TLDR: CodeSight is a novel system that combines process mining and machine learning to analyze and predict outcomes in software development workflows. By extracting data from GitHub, transforming it into event logs, and applying an LSTM model, CodeSight can accurately predict Pull Request (PR) resolution times and deadline compliance. This enables early identification of potential delays and provides actionable insights through interactive dashboards, enhancing operational efficiency and fostering data-driven development.
In the fast-paced world of software development, ensuring projects meet their deadlines and maintaining efficient workflows can be a significant challenge. As software systems and teams grow, the complexity of development pipelines, from initial code contributions to final deployment, often makes it difficult to gain clear visibility into the entire process. While high-level metrics like those from the DORA framework offer a general overview, they often fall short in revealing the detailed process dynamics that lead to inefficiencies or bottlenecks.
Addressing this critical gap, a new system called CodeSight has been introduced. This end-to-end platform is designed to anticipate whether software development workflows will meet their deadlines. It achieves this by integrating process mining with advanced machine learning techniques, providing a comprehensive view of software delivery performance.

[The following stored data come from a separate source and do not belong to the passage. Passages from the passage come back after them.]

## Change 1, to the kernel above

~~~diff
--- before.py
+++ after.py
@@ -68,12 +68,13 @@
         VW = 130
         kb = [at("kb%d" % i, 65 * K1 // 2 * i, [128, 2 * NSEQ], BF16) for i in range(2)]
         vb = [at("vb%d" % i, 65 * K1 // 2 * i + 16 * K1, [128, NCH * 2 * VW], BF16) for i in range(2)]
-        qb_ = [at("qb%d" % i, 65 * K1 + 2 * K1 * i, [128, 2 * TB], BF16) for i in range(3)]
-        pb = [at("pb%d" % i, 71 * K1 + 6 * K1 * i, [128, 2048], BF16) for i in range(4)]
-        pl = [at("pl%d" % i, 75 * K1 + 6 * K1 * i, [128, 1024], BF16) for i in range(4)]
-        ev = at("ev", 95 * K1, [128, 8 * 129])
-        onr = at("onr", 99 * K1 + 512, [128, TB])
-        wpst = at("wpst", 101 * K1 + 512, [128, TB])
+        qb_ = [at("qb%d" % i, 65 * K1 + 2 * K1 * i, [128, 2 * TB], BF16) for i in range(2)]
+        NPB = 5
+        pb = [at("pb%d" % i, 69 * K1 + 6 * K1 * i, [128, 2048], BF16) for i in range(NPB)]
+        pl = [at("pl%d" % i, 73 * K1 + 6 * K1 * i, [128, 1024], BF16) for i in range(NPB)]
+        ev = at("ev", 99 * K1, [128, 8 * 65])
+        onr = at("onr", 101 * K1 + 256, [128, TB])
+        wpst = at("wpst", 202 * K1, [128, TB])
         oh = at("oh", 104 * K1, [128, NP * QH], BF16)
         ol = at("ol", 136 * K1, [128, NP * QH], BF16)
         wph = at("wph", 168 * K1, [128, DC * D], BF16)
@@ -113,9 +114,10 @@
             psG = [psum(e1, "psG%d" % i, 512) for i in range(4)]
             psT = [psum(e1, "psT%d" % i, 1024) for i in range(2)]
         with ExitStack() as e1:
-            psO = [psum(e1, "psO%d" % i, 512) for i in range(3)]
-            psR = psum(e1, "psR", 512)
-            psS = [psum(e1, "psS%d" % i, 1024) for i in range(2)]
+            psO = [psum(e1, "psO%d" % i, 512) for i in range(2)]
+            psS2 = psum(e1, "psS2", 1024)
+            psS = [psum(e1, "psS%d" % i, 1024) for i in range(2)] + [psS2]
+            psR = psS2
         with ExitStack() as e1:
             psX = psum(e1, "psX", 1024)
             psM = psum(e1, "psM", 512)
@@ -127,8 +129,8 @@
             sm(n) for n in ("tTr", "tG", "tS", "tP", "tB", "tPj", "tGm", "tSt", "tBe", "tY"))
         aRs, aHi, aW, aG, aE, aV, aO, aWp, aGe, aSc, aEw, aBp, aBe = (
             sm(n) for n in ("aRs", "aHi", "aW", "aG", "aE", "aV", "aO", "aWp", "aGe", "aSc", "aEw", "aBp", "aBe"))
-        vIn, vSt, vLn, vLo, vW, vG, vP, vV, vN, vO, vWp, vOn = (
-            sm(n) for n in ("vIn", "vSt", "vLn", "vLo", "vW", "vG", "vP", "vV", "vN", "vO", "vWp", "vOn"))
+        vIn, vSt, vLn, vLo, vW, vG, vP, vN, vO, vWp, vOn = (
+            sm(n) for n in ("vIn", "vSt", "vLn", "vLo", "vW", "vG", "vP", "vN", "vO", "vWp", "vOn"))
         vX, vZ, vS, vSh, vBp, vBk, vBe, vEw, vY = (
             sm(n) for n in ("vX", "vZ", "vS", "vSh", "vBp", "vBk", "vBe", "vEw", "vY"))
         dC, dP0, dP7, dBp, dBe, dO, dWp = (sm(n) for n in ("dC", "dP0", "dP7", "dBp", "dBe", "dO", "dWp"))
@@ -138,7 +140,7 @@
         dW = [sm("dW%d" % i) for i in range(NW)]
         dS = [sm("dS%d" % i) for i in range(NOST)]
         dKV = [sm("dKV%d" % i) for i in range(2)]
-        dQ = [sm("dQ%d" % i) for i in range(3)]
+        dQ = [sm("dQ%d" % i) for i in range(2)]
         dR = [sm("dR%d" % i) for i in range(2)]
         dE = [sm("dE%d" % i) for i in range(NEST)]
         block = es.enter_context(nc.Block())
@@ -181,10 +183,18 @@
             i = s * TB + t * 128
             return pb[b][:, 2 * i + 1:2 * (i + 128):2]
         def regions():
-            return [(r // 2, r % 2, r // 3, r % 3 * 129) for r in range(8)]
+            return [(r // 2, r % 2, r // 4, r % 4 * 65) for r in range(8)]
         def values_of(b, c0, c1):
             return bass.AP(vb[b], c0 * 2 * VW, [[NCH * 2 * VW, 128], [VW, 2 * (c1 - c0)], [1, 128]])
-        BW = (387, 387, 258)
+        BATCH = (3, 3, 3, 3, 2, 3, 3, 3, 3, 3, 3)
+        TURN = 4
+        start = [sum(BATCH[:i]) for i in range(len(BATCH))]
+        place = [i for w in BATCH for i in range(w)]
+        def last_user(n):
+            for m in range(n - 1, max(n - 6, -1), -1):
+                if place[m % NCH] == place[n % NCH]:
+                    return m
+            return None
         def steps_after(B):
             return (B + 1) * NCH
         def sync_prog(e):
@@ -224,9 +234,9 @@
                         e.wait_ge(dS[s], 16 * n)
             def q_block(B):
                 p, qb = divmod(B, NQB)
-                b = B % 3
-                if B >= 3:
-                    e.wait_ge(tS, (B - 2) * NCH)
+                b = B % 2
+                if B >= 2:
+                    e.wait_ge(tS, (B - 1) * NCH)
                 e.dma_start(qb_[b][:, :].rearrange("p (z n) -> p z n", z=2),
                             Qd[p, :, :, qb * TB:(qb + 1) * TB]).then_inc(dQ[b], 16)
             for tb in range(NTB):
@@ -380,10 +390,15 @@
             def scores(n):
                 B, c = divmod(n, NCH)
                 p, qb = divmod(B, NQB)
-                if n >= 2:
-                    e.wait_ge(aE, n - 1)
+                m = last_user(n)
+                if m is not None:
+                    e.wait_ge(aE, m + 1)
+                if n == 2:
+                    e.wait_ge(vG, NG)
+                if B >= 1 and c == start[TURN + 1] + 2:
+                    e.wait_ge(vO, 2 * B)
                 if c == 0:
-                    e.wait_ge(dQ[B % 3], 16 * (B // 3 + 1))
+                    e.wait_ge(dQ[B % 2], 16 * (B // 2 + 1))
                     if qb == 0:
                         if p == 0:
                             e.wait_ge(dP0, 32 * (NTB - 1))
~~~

CodeSight operates by capturing development and deployment data directly from GitHub. This raw data, which includes information about pull requests (PRs), commits, and workflow runs, is then transformed into structured process mining logs. These logs are crucial for detailed analysis, allowing the system to reconstruct actual process flows and identify the timing between various activities. From these logs, CodeSight generates a variety of metrics and interactive dashboards that offer actionable insights into PR activity patterns and overall workflow efficiency.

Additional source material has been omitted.